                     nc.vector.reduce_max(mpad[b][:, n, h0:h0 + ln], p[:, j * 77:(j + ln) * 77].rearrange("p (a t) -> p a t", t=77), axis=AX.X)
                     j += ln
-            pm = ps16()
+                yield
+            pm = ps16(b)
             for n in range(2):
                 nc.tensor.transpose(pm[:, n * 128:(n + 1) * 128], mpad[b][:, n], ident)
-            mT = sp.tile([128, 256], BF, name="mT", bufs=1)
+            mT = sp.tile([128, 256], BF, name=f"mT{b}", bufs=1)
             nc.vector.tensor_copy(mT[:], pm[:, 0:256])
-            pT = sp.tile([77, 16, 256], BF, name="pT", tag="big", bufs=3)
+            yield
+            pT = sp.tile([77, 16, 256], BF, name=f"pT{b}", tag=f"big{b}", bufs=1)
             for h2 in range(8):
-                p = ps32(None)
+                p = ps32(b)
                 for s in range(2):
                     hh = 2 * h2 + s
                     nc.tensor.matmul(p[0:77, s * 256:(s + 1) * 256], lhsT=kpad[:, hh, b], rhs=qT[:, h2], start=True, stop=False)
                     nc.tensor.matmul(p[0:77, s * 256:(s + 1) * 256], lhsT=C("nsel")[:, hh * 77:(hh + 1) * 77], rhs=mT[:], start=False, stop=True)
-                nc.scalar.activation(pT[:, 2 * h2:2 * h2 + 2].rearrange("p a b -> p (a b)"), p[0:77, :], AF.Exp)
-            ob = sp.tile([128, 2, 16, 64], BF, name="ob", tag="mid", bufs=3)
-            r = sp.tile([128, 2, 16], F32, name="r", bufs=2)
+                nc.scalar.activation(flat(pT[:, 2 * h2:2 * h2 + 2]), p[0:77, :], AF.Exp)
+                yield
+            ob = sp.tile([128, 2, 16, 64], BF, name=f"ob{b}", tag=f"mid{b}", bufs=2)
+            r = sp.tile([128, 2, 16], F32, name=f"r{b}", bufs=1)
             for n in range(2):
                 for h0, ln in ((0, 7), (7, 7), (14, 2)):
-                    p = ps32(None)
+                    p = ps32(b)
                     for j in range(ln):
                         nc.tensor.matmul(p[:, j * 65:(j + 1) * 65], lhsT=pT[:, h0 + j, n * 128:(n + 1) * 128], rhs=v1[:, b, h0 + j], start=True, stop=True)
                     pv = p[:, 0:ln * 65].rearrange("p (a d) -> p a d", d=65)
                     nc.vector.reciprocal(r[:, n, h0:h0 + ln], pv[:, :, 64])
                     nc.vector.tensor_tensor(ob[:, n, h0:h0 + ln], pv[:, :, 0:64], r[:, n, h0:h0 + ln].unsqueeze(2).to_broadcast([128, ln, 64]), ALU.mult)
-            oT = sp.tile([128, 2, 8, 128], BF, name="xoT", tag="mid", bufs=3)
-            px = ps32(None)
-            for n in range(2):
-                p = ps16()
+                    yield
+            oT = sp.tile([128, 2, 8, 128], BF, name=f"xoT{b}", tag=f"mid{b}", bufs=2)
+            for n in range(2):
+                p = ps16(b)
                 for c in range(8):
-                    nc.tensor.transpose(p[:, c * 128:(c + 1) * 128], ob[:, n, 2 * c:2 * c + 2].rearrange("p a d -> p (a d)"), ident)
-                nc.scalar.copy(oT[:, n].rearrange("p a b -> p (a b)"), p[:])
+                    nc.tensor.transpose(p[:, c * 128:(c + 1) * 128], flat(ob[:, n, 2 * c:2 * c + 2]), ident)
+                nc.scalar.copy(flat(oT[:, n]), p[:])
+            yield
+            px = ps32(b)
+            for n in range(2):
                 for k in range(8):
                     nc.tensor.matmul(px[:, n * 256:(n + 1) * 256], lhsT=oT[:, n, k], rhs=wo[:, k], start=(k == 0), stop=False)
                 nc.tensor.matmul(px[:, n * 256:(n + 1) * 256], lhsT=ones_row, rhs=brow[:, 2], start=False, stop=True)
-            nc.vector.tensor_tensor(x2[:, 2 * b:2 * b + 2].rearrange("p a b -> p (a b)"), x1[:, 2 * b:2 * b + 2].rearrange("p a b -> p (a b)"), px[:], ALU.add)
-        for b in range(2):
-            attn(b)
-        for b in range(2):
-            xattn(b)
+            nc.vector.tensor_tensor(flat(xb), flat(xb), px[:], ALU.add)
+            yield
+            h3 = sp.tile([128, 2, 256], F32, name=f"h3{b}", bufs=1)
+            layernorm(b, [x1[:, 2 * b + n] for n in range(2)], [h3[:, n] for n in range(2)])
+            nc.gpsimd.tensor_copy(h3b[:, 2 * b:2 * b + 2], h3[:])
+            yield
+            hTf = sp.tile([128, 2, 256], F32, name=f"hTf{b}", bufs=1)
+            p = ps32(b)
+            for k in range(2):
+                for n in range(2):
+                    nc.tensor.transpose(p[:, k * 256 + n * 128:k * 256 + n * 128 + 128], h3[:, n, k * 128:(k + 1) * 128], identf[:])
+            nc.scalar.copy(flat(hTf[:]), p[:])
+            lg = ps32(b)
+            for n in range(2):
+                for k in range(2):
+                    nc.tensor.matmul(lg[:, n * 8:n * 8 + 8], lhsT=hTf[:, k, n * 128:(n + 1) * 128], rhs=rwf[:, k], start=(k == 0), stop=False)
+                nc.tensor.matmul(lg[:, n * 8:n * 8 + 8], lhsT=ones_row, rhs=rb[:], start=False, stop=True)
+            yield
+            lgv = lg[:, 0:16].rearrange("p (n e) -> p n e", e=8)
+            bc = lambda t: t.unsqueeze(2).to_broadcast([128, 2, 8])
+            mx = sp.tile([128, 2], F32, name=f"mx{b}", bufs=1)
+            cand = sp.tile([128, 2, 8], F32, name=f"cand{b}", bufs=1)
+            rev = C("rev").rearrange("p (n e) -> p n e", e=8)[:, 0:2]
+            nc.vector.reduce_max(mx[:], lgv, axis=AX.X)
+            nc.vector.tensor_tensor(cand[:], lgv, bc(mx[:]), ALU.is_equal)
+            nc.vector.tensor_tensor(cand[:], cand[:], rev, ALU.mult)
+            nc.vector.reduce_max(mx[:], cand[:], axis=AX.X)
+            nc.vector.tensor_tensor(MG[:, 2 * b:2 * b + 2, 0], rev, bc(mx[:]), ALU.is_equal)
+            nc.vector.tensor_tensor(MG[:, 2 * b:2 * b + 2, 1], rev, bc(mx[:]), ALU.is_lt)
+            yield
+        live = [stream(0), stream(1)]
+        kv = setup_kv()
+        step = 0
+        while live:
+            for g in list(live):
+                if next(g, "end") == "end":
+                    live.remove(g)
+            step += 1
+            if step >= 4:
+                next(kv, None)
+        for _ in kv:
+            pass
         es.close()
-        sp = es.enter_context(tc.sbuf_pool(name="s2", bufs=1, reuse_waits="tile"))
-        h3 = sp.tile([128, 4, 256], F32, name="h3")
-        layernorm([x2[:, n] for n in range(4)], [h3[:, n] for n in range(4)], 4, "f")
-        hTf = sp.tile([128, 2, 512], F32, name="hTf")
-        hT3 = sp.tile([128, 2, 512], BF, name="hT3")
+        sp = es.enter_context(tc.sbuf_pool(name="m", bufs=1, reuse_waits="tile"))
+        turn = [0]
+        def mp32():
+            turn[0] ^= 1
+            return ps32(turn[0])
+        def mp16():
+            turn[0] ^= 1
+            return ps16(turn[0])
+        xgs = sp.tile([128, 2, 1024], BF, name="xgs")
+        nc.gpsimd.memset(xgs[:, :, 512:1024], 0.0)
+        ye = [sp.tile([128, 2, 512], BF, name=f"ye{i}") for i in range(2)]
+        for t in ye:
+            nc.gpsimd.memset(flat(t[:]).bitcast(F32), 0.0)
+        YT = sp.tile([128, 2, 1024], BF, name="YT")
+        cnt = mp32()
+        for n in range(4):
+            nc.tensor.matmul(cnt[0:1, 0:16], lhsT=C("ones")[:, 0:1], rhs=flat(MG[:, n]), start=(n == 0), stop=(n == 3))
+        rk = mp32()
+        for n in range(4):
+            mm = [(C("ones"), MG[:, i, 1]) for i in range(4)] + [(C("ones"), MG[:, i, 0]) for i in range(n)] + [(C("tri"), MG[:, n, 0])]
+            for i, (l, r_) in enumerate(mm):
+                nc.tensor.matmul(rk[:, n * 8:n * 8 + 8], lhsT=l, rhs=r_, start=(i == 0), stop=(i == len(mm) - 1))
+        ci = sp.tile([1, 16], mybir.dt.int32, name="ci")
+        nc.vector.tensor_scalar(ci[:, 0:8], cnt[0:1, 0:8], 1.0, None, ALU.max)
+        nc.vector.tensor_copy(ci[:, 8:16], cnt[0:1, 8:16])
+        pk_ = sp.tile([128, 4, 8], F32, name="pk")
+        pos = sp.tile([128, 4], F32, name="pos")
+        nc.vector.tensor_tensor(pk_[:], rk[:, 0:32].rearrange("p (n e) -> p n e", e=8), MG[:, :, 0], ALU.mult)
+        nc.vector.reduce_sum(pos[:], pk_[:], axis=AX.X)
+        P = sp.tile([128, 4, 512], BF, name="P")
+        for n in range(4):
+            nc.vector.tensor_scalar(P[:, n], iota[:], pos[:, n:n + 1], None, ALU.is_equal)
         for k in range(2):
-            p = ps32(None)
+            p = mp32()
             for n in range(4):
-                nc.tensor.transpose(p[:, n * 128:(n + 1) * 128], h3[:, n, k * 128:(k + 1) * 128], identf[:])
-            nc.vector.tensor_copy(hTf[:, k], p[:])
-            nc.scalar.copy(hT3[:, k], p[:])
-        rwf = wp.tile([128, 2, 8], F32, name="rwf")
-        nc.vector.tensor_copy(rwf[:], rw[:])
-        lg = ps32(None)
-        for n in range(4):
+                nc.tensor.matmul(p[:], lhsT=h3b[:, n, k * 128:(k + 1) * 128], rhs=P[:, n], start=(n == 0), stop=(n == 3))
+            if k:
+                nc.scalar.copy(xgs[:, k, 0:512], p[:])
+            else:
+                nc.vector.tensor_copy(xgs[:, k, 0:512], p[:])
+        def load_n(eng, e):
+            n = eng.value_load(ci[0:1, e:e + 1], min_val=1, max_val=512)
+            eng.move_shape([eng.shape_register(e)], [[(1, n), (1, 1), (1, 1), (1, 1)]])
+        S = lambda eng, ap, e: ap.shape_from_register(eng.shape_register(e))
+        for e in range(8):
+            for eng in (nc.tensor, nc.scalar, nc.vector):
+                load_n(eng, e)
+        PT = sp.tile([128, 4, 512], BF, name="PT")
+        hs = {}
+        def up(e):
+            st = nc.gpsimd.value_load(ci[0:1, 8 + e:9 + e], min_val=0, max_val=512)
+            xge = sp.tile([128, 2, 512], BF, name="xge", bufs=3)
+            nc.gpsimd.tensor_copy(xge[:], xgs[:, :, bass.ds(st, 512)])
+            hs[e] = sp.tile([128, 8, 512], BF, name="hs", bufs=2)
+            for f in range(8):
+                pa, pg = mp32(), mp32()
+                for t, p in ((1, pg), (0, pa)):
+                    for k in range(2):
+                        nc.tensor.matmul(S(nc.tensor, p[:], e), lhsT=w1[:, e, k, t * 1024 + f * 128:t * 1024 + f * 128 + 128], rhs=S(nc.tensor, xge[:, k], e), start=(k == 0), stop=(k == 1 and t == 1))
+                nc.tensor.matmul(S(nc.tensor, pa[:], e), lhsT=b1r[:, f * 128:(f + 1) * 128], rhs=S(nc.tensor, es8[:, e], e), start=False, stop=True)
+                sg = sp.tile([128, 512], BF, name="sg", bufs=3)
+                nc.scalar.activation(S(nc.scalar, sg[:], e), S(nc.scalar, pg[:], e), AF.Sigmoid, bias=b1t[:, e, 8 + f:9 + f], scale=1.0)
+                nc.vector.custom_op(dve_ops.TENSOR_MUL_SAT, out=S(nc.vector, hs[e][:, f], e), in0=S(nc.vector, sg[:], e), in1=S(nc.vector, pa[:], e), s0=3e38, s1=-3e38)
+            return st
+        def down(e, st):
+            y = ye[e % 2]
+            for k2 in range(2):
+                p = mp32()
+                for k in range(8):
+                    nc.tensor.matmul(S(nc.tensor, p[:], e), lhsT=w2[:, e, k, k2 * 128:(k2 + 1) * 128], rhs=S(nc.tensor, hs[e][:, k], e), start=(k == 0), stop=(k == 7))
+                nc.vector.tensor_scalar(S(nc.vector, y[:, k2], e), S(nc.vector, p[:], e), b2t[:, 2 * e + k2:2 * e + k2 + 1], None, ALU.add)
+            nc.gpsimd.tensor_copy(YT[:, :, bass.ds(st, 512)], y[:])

Problem requirements — Read through the material above, and whenever a line contains "bass", copy it.

Response area —
+            nc.gpsimd.tensor_copy(xge[:], xgs[:, :, bass.ds(st, 512)])
+            nc.gpsimd.tensor_copy(YT[:, :, bass.ds(st, 512)], y[:])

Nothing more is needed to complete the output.